- Nearest city: Guajará-Mirim, Rondônia
- Coordinates: 11°24′41″S 64°50′46″W﻿ / ﻿11.411410°S 64.846143°W
- Area: 22,540 hectares (55,700 acres)
- Designation: Biological reserve
- Created: 28 March 1990

= Traçadal Biological Reserve =

Brazilian biological reserve

The Traçadal Biological Reserve (Reserva Biológica Traçadal) is a biological reserve in the state of Rondônia, Brazil.

==Location==

The Traçadal Biological Reserve has an area of 22540 ha.
It is in the municipality of Guajará-Mirim in the state of Rondônia.
In 1999 there were two families with 7 people on the Novo River, the northern boundary of the reserve.
It is bounded to the west by the Pacaás-Novas Indigenous Territory, which in turn is bounded to the west by the Mamoré River, the boundary with Bolivia.
The Serra da Cutia National Park is about 12 km to the south.

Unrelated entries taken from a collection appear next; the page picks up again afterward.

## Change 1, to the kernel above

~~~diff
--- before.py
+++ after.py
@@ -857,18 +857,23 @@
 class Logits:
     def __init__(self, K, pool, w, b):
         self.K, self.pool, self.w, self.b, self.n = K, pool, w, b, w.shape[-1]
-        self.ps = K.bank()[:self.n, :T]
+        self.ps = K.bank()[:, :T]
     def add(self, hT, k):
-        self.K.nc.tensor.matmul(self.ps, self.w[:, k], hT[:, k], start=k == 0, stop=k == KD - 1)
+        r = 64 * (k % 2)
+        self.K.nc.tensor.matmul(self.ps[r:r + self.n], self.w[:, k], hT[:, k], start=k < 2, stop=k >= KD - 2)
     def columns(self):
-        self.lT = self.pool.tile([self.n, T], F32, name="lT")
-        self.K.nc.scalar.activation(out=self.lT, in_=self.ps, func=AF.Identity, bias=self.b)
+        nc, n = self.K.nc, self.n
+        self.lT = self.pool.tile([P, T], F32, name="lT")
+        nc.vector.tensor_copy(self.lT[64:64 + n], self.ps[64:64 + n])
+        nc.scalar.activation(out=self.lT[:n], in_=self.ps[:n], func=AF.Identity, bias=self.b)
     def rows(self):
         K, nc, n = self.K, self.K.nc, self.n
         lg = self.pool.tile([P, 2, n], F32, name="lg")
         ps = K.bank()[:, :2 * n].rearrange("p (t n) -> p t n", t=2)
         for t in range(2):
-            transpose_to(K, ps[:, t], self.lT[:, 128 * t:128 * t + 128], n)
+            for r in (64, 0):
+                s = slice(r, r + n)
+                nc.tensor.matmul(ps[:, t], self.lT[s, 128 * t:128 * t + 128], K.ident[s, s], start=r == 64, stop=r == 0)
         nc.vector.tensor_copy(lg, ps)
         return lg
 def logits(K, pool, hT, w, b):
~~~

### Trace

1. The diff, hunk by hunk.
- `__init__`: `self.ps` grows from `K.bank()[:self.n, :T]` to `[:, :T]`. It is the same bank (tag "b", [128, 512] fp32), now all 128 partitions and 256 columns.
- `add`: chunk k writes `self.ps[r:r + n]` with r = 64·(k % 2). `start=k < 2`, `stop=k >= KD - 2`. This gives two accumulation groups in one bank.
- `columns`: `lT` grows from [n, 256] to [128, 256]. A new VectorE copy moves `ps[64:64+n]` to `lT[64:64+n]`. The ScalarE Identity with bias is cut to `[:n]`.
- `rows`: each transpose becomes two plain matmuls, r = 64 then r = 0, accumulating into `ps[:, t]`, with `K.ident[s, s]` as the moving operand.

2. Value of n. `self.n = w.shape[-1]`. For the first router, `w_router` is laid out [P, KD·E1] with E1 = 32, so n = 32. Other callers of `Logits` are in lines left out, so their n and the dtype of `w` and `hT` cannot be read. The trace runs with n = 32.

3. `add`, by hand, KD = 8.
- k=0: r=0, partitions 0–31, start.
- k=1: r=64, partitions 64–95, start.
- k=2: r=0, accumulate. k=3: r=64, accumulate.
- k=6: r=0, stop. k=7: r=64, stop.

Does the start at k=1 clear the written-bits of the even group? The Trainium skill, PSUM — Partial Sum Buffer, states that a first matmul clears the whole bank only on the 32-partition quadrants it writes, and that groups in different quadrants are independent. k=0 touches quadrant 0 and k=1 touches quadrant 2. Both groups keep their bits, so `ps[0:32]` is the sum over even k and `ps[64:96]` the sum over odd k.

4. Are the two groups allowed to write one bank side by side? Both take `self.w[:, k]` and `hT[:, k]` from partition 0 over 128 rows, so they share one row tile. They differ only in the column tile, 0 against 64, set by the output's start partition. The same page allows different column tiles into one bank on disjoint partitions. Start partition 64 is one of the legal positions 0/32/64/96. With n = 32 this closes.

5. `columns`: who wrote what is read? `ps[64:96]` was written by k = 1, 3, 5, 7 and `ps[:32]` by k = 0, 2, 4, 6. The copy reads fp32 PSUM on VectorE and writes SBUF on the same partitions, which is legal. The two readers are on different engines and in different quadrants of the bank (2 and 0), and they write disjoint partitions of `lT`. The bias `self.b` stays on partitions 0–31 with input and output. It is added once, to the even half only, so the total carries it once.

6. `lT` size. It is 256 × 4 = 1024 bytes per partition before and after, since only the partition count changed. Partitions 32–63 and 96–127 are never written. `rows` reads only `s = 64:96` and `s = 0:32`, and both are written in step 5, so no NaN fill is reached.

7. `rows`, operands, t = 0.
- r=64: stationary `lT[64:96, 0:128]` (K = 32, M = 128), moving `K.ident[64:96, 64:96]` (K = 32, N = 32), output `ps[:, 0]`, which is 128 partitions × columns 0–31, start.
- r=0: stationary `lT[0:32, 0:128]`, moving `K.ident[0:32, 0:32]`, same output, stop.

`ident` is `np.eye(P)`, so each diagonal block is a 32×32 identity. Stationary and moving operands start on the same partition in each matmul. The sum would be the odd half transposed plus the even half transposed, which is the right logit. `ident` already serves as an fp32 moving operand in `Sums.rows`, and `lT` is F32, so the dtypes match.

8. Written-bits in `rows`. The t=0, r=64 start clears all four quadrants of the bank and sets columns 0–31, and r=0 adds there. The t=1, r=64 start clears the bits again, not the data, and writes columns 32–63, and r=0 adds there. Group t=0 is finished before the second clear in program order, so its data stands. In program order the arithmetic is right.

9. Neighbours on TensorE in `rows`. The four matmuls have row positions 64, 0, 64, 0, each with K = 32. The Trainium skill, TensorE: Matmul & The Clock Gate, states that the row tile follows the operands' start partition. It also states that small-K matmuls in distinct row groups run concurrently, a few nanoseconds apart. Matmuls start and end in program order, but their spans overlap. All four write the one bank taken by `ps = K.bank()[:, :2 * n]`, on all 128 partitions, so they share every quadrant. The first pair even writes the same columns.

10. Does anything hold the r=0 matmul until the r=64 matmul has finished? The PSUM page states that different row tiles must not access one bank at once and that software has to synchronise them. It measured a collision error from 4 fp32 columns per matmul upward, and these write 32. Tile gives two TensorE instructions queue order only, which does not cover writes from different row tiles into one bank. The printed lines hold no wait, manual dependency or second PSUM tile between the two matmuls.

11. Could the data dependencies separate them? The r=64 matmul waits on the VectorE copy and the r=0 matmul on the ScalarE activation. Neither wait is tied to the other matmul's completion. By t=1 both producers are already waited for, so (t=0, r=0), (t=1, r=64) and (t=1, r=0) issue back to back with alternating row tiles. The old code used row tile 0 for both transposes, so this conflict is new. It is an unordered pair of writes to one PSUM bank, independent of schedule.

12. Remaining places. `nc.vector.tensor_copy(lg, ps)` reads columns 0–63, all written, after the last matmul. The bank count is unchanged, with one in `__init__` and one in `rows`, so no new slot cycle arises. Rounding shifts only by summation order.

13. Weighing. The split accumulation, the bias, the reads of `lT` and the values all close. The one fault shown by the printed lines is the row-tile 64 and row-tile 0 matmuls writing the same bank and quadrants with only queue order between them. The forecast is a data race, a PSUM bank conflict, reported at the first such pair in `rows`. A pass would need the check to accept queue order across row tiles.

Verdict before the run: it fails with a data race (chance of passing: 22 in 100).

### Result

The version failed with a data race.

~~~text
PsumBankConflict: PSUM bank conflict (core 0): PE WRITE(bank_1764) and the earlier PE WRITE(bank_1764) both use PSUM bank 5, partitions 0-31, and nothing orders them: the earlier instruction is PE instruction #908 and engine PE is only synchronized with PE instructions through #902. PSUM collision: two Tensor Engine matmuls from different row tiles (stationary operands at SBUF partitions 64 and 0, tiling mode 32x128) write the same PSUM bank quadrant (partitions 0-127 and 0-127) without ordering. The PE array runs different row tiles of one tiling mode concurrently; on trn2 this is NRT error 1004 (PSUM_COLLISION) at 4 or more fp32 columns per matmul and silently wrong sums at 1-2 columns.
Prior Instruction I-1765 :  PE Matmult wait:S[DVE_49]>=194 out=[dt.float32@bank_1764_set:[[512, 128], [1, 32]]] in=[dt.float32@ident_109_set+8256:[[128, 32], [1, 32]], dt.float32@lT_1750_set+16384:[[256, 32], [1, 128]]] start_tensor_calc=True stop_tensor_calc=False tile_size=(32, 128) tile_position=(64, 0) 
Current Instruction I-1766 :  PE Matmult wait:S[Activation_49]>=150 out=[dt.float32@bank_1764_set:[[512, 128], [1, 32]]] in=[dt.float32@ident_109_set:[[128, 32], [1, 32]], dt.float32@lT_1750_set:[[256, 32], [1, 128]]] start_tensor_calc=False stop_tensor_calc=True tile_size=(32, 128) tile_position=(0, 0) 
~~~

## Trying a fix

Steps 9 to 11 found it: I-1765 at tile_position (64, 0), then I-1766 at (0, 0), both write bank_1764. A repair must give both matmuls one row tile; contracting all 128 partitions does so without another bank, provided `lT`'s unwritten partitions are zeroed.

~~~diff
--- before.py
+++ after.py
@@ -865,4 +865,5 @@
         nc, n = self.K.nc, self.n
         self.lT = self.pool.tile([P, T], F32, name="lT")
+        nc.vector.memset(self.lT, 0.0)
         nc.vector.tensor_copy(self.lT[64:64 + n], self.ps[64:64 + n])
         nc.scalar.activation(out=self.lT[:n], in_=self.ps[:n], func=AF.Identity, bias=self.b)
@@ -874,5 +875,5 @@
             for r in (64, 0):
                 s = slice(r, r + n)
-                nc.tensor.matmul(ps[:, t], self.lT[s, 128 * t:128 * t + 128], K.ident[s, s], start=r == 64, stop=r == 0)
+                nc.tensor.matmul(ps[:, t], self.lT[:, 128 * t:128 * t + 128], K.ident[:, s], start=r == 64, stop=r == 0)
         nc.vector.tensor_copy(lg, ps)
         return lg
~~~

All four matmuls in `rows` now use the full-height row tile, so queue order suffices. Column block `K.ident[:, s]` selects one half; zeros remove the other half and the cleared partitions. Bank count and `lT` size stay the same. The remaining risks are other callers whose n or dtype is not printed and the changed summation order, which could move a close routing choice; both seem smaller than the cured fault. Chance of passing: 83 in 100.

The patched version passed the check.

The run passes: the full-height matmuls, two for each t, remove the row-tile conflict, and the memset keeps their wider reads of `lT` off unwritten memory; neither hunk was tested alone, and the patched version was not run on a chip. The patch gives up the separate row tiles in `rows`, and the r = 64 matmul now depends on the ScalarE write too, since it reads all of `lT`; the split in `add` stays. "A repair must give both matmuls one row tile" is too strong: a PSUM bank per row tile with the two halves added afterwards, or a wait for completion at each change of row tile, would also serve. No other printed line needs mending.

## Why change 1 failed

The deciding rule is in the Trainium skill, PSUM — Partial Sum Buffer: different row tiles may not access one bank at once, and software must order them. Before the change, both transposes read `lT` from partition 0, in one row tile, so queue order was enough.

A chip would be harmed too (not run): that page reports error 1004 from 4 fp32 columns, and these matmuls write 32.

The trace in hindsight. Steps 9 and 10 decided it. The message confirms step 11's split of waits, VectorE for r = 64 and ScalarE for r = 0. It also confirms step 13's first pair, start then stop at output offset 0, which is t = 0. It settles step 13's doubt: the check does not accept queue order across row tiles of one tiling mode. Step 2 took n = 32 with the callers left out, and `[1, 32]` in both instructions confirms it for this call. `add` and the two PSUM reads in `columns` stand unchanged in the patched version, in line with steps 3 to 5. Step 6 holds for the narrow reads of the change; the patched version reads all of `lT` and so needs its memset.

The reserve is drained by tributaries of the Pacaás Novos River.
It is in the Amazon biome, and is covered entirely in open rainforest.
It is in the centre-west Brazilian pediplain, with altitudes around 100 m above sea level.

==Conservation==

The Traçadal Biological Reserve was created by decree 4.583 on 28 March 1990.
The reserve was created in a special army use area, and is administered by the SEDAM-RO.
Since it is so remote, no conservation measures were taken after creation apart from demarcation and the start of the process of land compensation.
On 30 June 2004 the state of Rondônia act 94 changed the name to the Traçadal State Biological Reserve, and stated that the reserve must not be an obstacle to construction of the RO-370 highway, considered of vital importance for national defense.